Late 2016 the word was out that change in customer behavior, big data, and artificial intelligence would reshape the financial sector as we knew it. Various manifestations around big data and machine learning caught also OP’s attention and we got involved quickly.
Our hypothesis was that traditional vision/strategy/ roadmap/business case/design/implementation/launch path wouldn’t realize the potential for us quick enough. Therefore, our AI transformation journey has been a bit different, and change we embarked on has created interest. In this article, I’m sharing my thoughts on the key choices we made on our journey and, while at it, nip some persisting myths about AI in the bud.
Vision & Strategy
In order to set and AI vision and strategy, concrete first-hand experience from AI is essential. The concept of AI is far too abstract to create genuinely useful Vision without experience. OP we did kicked off AI program which spent the first few months of the journey on use case identification and pilot development work, instead of starting with vision. During the two year program, the funding was allocated with rolling roadmap with 6-9 month visibility forwards.
Commitment & POC’s
Consultant driven myth is that six-week Proof of Concept’s will save the world. Functionally broad enough POC is hard to implement well when working within the constraints of time, availability of data and needed technical set-up to bank environment. Doing the POC at vendor environment is really not an option, if any GDPR data is needed outside bank’s own environment. This leads that genuinely validating the results are inevitably too limited and the POC results are often open to interpretation or just plain poor. Therefore, after seven or so POCs like that, interest and enthusiasm tend to die a slow death. At this point, commitment is put to a test: should we bite the bullet and carry on or take a break with AI?
To identify use cases you need someone experienced with AI. Recruiting a small AI team (product owners and data scientists) for an organisation lacking current know-how is easily six months job. Identifying use cases can’t be put on hold for six months, though. At OP the core team was ramped up in few months and consisted of both consultants and in-house experts. That said, identification of business opportunities cannot be left solely to consultants. At OP, the inhouse team was grown from 5 to 30 during two years.
Identifying business opportunities
There must use cases with tangible value to operational efficiency in AI portfolio. Otherwise, it’s too easy to pull the rug from under the whole AI thing. The use cases should be about seeking out business challenges–risk, efficiency, customer experience, and growth. It’s better to aim implement fifty minor cases than five major ones in a year. Putting all allocation on few individual use cases will likely fail, as there will be plenty of uses cases where risk management and other aspects will prevent the implementation of the use case in full or in part. With fast track approach, it should be accepted that all results aren’t going to be fully integrated into existing products or services. That’s OK. Fragmented results are fine while experimenting.
“OP chose to develop in-house platform for e.g. working with notebooks and using Spark. This was a major investment and I currently think that commercial solutions would have better way to go”
Financing – business or centralised?
Business line interest to invest in AI should not be overestimated. The benefits of the logic can be easily analysed in use cases which promote customer understanding, growth, and risk management. On the other hand, it’s tricky to quantify the benefits in terms of money. How much more will we sell if we understand our customers better and how much better will our services be if we have a better understanding of their needs? Can our chatbot respond to 5% or 50% of our customers’ queries? OP chose to finance the work from the project (not from business line budgets) for at first two years. The impact of AI use cases started to formulate within the first year and OP is currently well past EUR 24 million Euros benefits on operational efficiency only.
Tools and technologies
Not general AI solution meets all IA use case needs.
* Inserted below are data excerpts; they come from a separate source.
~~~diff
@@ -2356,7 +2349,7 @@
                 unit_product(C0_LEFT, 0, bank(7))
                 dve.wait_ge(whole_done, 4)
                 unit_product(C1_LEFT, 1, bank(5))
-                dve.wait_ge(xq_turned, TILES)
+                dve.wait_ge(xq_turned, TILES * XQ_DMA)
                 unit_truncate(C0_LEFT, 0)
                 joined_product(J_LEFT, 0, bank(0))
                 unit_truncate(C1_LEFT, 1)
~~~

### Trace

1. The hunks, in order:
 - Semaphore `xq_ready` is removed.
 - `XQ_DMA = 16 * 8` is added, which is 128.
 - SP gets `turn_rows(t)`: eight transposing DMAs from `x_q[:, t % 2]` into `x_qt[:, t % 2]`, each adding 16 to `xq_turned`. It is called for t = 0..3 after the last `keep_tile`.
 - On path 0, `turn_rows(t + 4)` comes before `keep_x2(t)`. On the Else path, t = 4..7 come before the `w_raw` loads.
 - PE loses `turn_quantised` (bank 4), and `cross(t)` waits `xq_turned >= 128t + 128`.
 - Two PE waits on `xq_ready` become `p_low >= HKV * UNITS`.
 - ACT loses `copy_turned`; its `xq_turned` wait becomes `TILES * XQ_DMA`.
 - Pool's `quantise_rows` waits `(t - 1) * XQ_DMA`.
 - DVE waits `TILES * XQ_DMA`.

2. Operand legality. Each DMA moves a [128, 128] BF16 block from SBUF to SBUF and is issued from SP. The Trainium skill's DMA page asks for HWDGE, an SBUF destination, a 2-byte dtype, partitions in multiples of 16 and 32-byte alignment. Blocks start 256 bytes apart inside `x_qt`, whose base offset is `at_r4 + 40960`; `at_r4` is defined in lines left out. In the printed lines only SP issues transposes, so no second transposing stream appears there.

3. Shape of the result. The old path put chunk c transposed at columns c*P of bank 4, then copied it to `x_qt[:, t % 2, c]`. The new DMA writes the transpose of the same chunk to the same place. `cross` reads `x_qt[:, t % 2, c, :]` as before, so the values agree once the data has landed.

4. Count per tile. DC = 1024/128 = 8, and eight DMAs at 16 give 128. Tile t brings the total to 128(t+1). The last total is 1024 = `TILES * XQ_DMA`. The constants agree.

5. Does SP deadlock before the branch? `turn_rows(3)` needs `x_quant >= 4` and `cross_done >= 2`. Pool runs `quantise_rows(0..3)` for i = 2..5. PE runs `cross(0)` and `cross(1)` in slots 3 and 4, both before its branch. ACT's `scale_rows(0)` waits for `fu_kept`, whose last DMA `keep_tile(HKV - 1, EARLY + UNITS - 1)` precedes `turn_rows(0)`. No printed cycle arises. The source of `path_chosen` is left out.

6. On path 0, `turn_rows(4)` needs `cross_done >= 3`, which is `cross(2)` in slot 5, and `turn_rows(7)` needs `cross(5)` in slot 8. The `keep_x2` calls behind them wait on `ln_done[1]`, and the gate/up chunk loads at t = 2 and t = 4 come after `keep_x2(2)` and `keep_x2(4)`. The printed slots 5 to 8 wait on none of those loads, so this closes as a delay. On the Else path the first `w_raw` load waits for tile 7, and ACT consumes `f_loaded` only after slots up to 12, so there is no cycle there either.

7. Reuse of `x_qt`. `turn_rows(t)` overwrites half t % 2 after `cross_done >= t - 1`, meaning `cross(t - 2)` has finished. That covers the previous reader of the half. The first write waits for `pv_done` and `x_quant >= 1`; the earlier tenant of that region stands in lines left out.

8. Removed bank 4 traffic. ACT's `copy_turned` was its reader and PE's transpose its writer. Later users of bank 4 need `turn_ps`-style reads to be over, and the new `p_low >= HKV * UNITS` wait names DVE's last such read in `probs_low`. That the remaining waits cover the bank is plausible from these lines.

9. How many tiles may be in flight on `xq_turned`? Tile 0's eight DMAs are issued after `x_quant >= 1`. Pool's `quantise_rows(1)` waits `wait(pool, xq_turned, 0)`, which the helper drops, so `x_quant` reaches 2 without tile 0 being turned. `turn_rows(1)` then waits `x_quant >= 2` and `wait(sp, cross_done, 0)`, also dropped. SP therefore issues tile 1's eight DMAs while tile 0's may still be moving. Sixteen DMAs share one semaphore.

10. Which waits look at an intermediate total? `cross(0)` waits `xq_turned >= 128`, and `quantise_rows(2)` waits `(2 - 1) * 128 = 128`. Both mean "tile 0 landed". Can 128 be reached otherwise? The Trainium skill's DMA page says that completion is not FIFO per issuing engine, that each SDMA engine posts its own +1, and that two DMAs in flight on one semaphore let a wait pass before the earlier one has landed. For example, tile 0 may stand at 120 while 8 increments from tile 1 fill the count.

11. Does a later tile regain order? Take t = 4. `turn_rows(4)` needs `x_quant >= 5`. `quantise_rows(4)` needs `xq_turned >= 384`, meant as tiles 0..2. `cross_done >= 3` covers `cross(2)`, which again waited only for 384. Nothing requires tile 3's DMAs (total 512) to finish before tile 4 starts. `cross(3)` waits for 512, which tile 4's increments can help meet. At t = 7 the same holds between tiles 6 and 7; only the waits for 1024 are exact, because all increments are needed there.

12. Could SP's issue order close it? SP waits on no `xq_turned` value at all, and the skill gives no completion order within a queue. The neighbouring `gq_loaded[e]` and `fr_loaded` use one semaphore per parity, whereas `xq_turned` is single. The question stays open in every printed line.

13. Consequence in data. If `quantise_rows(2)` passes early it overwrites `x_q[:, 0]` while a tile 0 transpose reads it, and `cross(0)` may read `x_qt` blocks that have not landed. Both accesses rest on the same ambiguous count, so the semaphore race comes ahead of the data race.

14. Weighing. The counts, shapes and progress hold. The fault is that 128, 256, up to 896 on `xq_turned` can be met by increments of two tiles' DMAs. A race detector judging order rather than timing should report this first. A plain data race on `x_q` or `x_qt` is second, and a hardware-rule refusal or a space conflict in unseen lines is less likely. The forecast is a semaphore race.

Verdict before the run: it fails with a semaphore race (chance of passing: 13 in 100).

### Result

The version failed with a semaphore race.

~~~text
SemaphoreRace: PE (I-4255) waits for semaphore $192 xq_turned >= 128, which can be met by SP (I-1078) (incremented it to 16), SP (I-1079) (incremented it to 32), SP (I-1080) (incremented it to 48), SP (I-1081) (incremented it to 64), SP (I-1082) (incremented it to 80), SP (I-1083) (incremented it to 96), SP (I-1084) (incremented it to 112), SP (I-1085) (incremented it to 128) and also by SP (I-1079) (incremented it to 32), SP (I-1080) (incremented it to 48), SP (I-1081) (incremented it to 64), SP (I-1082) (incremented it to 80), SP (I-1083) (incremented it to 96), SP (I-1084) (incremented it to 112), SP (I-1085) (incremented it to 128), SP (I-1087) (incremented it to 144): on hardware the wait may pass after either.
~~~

Technically simple end is e.g. customer propensity scoring model can be developed and implement on laptop and results stored to database. On the other hand, there are API’s serving thousands of requests per second. One-time analyses are all about modeling know-how, whereas technically more challenging cases rely on programming competence. OP chose to develop in-house platform for e.g. working with notebooks and using Spark. This was a major investment and I currently think that commercial solutions would have better way to go. OP started to develop AI both to Azure and AWS, but we soon understood that supporting high-volume production systems on several platforms requires significant investment and scaled down to one cloud approach.
Without data, there is no AI. You can’t underestimate the complexity and quality challenges inherent in data. To a large degree, the complexity depends on the number and contents of data warehouses. If your data warehouse comprises three SQL servers, migrating their contents to, e.g., Snowflake and starting analytics, doesn’t take that many weeks. On the other hand, if you have three hundred data warehouses or some of the data resides directly in operative systems, transferring the data to the cloud and data quality management and master data management are a continuous headache.
So did OP manage to achieve its two-year targets with the help of AI? We did and we were surprised by the benefits gained in different areas. We did great in gaining customer understanding and seeking growth, and the risk management benefits were a positive surprise, but the biggest surprise of our journey of change was the significant improvement in our operational efficiency.